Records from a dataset
»»
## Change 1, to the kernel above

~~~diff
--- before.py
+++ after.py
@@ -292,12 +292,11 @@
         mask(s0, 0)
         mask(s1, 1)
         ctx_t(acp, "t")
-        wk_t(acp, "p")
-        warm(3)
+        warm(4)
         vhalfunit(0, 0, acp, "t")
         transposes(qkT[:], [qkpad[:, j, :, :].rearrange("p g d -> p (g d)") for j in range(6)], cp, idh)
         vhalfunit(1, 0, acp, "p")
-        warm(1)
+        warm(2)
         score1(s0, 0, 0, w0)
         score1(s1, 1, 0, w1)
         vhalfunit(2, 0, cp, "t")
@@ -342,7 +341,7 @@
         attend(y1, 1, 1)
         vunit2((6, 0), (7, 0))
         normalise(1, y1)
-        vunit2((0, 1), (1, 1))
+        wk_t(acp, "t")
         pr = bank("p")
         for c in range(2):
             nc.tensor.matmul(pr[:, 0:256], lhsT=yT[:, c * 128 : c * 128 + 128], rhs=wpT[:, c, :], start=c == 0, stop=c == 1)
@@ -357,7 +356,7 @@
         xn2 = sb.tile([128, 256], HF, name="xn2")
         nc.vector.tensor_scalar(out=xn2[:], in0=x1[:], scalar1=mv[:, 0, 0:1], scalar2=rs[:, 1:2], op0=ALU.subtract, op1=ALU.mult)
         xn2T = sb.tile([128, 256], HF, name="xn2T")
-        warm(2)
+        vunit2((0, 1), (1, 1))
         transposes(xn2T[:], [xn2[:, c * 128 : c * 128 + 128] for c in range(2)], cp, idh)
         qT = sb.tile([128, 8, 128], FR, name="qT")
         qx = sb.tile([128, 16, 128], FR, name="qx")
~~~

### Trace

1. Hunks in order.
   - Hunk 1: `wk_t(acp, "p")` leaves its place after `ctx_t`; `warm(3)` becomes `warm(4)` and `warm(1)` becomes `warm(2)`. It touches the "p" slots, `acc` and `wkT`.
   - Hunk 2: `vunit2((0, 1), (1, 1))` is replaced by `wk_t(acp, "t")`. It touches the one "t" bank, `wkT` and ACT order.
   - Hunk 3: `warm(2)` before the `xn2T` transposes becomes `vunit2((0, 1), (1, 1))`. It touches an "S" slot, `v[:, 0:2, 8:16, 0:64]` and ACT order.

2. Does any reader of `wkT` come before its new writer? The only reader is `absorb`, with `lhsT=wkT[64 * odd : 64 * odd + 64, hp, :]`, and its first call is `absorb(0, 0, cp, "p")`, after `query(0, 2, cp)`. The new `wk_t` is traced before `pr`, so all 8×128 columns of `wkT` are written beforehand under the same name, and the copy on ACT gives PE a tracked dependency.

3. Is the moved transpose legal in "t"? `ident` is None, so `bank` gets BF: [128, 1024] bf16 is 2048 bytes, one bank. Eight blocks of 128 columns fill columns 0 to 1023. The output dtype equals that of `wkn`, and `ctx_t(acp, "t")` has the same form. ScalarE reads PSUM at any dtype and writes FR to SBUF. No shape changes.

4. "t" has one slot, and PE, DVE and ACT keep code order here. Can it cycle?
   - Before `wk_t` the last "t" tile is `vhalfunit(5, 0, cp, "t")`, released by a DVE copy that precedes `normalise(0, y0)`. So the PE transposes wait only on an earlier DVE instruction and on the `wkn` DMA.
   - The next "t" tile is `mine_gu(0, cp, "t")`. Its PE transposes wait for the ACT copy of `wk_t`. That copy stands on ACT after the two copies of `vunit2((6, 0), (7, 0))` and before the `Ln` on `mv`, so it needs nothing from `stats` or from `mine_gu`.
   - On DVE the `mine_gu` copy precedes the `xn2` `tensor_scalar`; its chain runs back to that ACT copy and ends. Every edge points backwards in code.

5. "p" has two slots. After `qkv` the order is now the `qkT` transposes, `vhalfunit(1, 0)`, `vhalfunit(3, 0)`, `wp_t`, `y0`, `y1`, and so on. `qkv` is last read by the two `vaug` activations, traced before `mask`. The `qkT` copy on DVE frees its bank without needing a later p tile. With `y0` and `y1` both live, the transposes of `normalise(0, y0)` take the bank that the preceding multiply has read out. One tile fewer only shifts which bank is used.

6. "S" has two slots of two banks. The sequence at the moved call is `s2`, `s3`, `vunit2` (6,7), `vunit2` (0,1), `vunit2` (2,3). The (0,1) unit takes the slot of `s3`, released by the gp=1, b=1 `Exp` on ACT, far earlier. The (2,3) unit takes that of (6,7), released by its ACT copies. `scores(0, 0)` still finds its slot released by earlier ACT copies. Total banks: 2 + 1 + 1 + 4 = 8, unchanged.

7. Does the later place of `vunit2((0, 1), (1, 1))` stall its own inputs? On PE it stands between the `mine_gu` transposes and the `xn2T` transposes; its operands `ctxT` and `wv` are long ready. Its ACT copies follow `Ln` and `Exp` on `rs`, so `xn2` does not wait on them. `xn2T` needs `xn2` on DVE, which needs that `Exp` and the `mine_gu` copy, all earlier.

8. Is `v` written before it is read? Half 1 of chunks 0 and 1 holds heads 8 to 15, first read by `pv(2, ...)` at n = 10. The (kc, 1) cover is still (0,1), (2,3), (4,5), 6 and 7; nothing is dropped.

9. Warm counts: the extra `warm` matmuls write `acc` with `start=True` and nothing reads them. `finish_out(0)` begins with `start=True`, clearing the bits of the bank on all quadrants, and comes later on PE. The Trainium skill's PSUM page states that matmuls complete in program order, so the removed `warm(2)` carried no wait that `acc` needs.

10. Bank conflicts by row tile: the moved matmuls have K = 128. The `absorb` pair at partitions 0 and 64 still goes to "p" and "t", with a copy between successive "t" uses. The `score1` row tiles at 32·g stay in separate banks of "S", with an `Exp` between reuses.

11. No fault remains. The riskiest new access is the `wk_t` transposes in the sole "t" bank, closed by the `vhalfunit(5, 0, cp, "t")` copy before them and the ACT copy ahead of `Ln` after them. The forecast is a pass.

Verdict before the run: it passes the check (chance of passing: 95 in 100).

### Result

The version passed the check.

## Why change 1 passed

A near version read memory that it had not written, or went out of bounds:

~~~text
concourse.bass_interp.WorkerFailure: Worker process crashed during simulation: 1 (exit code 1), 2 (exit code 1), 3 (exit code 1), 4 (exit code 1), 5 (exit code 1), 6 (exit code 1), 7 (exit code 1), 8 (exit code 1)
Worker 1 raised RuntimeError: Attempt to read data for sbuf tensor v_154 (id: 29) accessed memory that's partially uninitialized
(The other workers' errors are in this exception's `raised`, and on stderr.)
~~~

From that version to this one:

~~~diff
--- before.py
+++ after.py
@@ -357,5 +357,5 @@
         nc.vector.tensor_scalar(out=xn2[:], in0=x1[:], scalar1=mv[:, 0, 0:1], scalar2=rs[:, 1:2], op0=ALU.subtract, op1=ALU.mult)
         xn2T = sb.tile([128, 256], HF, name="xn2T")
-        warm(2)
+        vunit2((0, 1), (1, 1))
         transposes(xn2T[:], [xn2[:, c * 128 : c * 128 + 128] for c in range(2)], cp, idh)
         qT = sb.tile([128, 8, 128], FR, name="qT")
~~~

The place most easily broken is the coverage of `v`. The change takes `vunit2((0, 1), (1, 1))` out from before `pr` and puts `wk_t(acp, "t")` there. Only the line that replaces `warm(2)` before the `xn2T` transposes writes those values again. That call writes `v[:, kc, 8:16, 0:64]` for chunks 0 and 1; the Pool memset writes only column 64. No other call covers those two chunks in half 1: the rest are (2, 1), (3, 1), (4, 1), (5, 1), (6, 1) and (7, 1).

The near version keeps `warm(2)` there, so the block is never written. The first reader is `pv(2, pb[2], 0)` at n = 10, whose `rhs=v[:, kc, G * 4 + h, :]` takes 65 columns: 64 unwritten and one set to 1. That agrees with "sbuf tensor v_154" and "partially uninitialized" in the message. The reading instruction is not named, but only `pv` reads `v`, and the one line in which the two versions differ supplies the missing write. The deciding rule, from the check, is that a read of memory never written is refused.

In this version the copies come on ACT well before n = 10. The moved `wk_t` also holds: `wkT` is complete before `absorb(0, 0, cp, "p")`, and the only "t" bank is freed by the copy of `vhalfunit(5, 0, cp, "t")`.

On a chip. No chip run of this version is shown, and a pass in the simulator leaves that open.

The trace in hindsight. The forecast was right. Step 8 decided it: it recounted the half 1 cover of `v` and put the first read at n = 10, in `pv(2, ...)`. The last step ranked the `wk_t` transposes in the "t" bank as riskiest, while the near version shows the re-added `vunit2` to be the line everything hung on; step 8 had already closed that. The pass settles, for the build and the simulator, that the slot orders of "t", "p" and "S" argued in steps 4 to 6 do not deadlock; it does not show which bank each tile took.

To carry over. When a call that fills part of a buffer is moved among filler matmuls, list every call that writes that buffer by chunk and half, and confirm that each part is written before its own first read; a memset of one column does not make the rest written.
««
Your assignment:
The first line of the records begins the span, and the line containing "leaves its place" ends it. Reproduce that span exactly, both ends included.

Task solution:
## Change 1, to the kernel above

~~~diff
--- before.py
+++ after.py
@@ -292,12 +292,11 @@
         mask(s0, 0)
         mask(s1, 1)
         ctx_t(acp, "t")
-        wk_t(acp, "p")
-        warm(3)
+        warm(4)
         vhalfunit(0, 0, acp, "t")
         transposes(qkT[:], [qkpad[:, j, :, :].rearrange("p g d -> p (g d)") for j in range(6)], cp, idh)
         vhalfunit(1, 0, acp, "p")
-        warm(1)
+        warm(2)
         score1(s0, 0, 0, w0)
         score1(s1, 1, 0, w1)
         vhalfunit(2, 0, cp, "t")
@@ -342,7 +341,7 @@
         attend(y1, 1, 1)
         vunit2((6, 0), (7, 0))
         normalise(1, y1)
-        vunit2((0, 1), (1, 1))
+        wk_t(acp, "t")
         pr = bank("p")
         for c in range(2):
             nc.tensor.matmul(pr[:, 0:256], lhsT=yT[:, c * 128 : c * 128 + 128], rhs=wpT[:, c, :], start=c == 0, stop=c == 1)
@@ -357,7 +356,7 @@
         xn2 = sb.tile([128, 256], HF, name="xn2")
         nc.vector.tensor_scalar(out=xn2[:], in0=x1[:], scalar1=mv[:, 0, 0:1], scalar2=rs[:, 1:2], op0=ALU.subtract, op1=ALU.mult)
         xn2T = sb.tile([128, 256], HF, name="xn2T")
-        warm(2)
+        vunit2((0, 1), (1, 1))
         transposes(xn2T[:], [xn2[:, c * 128 : c * 128 + 128] for c in range(2)], cp, idh)
         qT = sb.tile([128, 8, 128], FR, name="qT")
         qx = sb.tile([128, 16, 128], FR, name="qx")
~~~

### Trace

1. Hunks in order.
   - Hunk 1: `wk_t(acp, "p")` leaves its place after `ctx_t`; `warm(3)` becomes `warm(4)` and `warm(1)` becomes `warm(2)`. It touches the "p" slots, `acc` and `wkT`.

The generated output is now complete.